I produced the conference tech. I'm not the on-site vendor and I'm not the content lead. I'm the person making sure the path from registration form to live show to post-event video upload doesn't break at any of the handoffs.
What that actually means
Pre-event. Working with the SB content team to translate their program into something the production crew can actually execute. Sessions, rooms, speakers, AV needs, recording requirements, livestream destinations, captions, downstream content products. It all has to be agreed before the trucks roll in.
On-site. Working with the event production vendor (usually Freeman) alongside the SB content counterparts, to keep the program running. Not running cables (that's Freeman's job) and not directing speakers (that's the content team's). Producing the connection between the two: the show-call layer that knows what's planned, what's actually happening, and what to do when those diverge.

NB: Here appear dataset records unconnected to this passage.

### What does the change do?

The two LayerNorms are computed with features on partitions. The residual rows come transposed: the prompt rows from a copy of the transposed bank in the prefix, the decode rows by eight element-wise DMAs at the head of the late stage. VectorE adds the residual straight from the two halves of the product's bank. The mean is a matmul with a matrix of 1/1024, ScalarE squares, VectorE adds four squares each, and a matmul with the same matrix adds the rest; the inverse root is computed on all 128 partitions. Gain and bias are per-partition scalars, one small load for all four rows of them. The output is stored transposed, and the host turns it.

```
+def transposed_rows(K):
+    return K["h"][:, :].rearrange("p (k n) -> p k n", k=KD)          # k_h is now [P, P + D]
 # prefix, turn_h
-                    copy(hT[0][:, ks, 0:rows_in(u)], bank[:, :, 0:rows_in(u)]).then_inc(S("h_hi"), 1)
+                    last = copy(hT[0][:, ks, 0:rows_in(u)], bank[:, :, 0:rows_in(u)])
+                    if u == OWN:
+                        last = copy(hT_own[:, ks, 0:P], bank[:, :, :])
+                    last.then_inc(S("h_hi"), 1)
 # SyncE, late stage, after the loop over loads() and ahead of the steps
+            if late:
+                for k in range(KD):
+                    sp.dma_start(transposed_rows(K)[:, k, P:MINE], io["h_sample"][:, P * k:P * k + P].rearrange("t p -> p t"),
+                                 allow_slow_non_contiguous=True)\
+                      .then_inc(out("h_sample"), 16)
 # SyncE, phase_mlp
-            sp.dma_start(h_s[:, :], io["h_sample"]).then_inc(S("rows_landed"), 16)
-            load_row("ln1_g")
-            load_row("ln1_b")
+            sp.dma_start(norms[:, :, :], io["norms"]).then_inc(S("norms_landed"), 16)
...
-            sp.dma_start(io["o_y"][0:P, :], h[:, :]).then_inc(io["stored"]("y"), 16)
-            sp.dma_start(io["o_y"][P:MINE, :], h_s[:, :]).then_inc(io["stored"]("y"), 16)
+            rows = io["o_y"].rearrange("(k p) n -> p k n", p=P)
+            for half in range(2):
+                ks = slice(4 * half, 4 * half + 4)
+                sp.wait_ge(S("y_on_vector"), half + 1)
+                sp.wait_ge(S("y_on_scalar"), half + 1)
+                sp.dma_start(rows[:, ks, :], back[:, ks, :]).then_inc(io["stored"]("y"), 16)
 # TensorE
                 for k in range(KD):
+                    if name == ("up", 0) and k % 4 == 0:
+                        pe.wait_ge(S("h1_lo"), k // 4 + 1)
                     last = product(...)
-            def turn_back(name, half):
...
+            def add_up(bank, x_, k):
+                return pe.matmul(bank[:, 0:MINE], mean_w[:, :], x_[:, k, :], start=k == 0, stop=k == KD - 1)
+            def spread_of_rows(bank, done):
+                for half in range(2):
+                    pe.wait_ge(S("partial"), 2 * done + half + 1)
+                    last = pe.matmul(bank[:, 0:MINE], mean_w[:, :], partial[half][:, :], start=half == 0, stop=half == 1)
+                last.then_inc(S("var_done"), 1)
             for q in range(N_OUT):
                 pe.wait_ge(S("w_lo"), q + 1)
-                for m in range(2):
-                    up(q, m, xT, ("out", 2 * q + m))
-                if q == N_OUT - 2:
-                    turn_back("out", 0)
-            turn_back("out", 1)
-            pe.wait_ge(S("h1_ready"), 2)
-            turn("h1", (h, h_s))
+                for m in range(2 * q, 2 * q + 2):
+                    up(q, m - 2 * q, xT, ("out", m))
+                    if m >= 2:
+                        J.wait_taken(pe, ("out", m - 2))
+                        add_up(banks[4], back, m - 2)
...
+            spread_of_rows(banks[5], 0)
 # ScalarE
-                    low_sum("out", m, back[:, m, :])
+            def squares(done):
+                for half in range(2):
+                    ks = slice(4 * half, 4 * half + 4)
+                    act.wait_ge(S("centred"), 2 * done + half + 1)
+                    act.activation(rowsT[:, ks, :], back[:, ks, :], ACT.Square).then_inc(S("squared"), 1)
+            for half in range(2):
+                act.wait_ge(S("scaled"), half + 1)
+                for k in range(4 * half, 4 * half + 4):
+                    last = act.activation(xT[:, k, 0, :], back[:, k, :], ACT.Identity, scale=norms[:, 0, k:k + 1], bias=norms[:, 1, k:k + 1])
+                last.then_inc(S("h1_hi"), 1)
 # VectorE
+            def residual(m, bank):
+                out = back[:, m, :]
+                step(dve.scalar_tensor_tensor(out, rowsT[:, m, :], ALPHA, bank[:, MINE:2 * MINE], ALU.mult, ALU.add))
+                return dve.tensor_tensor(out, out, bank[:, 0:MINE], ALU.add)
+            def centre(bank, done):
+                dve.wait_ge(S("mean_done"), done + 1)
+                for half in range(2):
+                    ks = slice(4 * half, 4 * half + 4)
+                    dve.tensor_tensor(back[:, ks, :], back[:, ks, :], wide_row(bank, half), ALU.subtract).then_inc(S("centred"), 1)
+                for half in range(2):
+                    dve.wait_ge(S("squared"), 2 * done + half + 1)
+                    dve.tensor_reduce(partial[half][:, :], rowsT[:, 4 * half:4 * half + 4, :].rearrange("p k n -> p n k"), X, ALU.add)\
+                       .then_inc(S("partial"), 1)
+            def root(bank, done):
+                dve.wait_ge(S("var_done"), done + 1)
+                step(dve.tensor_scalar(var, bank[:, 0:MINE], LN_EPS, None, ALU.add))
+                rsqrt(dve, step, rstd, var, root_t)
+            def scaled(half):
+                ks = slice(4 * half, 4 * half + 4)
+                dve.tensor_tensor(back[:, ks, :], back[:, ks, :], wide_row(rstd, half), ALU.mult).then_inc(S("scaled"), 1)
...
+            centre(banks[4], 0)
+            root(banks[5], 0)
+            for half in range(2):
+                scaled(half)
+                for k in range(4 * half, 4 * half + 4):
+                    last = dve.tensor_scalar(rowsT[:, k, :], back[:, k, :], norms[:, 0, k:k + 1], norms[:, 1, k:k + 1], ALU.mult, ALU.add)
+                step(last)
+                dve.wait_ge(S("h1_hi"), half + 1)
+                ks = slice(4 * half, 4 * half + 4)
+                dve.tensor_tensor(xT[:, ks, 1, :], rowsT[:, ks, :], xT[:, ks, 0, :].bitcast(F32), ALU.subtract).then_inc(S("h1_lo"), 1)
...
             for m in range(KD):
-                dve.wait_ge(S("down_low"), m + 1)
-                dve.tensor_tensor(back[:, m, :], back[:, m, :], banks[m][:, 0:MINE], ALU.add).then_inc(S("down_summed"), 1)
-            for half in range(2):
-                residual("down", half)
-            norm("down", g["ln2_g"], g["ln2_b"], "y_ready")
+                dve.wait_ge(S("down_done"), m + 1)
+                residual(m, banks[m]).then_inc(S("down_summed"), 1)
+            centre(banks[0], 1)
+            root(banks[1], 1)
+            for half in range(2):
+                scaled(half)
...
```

Post-event. Closing the loop on the video pipeline. Recordings come off-site, get cut, get reviewed by the content team, and ship to the right destinations. The flagship's evergreen content for the rest of the year depends on this part landing cleanly.
Why I include it
A producer's job in this kind of role is often invisible. When it works, speakers are on stage on time, cameras are rolling, breakouts have what they need, and the videos go up post-event without a fire drill. When it doesn't, you quickly find out which of the three parties owns the failure. I include this work because, for several years, it didn't break. That's the bar.